== ASSIGNED TASK ==
Wherever the string "becomes" appears in the records, return the line that holds it.

Data extracted from a collection
================

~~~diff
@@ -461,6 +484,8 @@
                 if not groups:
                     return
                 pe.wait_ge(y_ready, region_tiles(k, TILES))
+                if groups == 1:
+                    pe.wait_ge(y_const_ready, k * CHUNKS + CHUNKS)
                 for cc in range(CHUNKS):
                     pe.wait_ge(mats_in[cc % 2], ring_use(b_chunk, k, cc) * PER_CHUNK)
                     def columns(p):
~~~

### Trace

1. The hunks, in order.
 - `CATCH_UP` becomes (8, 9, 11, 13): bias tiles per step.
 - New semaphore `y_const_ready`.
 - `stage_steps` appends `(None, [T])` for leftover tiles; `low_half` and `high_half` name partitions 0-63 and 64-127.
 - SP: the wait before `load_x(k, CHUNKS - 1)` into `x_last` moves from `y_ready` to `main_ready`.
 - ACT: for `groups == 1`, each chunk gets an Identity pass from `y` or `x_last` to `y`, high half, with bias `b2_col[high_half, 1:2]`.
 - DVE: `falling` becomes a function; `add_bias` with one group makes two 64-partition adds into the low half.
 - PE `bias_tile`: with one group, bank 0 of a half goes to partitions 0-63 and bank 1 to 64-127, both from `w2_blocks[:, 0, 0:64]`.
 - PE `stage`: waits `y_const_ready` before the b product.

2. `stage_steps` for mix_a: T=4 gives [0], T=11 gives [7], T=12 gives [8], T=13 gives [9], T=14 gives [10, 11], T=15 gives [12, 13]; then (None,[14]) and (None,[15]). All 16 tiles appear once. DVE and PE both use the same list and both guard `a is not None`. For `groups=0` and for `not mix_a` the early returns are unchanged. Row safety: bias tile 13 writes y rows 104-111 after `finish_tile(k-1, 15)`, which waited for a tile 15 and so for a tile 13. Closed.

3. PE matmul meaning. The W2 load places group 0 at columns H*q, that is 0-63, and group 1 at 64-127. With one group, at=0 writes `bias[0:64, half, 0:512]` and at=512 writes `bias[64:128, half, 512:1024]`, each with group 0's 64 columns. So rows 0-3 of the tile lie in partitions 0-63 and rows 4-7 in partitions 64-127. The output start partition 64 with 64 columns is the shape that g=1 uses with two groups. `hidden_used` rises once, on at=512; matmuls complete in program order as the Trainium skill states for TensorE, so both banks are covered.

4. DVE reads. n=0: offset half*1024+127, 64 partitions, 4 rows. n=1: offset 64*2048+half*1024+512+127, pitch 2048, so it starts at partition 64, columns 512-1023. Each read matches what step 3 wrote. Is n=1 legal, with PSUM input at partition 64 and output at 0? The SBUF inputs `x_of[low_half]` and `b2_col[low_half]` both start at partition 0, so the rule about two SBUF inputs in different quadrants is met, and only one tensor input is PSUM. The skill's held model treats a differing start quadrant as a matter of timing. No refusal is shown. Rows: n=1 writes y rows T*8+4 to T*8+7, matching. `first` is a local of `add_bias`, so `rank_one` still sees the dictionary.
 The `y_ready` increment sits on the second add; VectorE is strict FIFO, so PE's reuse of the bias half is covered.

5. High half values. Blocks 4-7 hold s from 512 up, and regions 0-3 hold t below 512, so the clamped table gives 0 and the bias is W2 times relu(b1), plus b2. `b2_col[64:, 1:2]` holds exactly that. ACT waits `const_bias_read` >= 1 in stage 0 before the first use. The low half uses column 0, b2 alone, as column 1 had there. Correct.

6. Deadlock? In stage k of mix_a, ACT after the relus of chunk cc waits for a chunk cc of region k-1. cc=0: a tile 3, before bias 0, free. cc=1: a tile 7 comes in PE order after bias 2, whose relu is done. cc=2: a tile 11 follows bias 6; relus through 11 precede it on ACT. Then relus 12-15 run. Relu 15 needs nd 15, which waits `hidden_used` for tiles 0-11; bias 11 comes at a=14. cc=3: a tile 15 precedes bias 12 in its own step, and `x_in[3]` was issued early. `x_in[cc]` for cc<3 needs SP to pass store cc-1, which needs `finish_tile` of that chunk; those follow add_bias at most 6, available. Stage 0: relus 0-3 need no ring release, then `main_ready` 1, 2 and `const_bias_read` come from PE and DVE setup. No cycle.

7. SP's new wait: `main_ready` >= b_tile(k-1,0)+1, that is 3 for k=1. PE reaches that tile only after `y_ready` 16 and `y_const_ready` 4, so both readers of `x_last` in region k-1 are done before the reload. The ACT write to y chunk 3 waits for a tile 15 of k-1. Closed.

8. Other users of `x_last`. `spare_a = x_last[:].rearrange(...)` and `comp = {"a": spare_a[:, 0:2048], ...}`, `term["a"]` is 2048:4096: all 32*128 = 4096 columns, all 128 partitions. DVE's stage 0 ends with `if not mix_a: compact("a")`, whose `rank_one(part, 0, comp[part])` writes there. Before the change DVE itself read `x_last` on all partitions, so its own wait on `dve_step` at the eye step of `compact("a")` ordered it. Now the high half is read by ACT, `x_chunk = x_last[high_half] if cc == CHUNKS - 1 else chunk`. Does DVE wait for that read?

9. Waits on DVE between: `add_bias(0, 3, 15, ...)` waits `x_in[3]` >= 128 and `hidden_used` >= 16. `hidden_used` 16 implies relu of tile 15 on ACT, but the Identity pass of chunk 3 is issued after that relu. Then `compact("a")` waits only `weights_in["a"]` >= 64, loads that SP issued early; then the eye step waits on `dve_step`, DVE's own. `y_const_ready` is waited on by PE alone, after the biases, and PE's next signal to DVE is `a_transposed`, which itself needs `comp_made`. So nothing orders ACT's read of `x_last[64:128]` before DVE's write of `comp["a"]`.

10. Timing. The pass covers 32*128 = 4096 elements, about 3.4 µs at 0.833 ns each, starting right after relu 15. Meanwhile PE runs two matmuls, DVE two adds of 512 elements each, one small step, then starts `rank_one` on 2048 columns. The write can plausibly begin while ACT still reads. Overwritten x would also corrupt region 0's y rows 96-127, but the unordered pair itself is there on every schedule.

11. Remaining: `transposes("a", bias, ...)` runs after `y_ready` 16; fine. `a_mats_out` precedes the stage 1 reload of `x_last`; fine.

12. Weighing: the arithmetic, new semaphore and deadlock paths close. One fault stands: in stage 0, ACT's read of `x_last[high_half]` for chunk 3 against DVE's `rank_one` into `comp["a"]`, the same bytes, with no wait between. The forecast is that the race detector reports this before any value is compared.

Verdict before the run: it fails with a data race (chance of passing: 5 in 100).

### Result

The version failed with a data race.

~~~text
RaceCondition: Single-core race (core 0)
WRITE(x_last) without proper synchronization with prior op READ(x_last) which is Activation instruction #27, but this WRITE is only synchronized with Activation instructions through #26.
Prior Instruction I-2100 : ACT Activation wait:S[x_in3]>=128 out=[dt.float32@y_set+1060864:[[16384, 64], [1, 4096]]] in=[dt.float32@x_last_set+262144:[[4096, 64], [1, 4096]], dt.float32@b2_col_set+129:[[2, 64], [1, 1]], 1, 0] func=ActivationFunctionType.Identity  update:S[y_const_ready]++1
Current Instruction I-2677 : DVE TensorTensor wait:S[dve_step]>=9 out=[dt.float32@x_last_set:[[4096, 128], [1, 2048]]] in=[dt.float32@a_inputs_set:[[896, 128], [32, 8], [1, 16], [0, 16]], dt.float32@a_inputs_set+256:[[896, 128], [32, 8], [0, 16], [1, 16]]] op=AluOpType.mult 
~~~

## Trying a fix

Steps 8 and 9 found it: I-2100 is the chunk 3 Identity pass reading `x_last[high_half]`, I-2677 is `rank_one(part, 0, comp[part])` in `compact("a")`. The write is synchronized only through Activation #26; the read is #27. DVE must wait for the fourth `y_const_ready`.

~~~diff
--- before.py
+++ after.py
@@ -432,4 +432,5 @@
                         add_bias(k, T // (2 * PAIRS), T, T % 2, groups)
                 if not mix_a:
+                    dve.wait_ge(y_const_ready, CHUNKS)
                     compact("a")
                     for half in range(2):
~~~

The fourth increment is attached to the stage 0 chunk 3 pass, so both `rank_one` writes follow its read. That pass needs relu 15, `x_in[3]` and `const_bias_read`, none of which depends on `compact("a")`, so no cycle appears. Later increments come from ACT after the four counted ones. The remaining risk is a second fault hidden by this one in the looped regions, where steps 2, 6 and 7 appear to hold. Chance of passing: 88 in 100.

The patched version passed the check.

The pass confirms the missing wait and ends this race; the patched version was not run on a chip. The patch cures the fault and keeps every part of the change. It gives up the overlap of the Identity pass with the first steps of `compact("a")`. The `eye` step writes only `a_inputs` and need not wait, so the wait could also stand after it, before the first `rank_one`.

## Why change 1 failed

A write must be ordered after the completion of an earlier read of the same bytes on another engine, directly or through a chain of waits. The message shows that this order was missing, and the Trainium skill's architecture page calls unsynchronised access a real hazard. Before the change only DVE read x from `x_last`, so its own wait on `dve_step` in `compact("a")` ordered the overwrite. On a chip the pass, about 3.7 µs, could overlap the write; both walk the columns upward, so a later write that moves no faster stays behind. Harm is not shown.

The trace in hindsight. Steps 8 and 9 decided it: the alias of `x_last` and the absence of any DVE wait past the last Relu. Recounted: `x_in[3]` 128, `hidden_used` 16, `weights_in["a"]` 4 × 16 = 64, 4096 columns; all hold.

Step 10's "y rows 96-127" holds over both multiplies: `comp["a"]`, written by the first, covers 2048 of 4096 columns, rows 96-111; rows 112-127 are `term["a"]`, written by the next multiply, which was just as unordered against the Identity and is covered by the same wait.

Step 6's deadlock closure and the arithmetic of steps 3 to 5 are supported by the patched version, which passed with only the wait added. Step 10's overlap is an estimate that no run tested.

================

== OUTPUT FOR THIS TASK ==
 - `CATCH_UP` becomes (8, 9, 11, 13): bias tiles per step.
 - DVE: `falling` becomes a function; `add_bias` with one group makes two 64-partition adds into the low half.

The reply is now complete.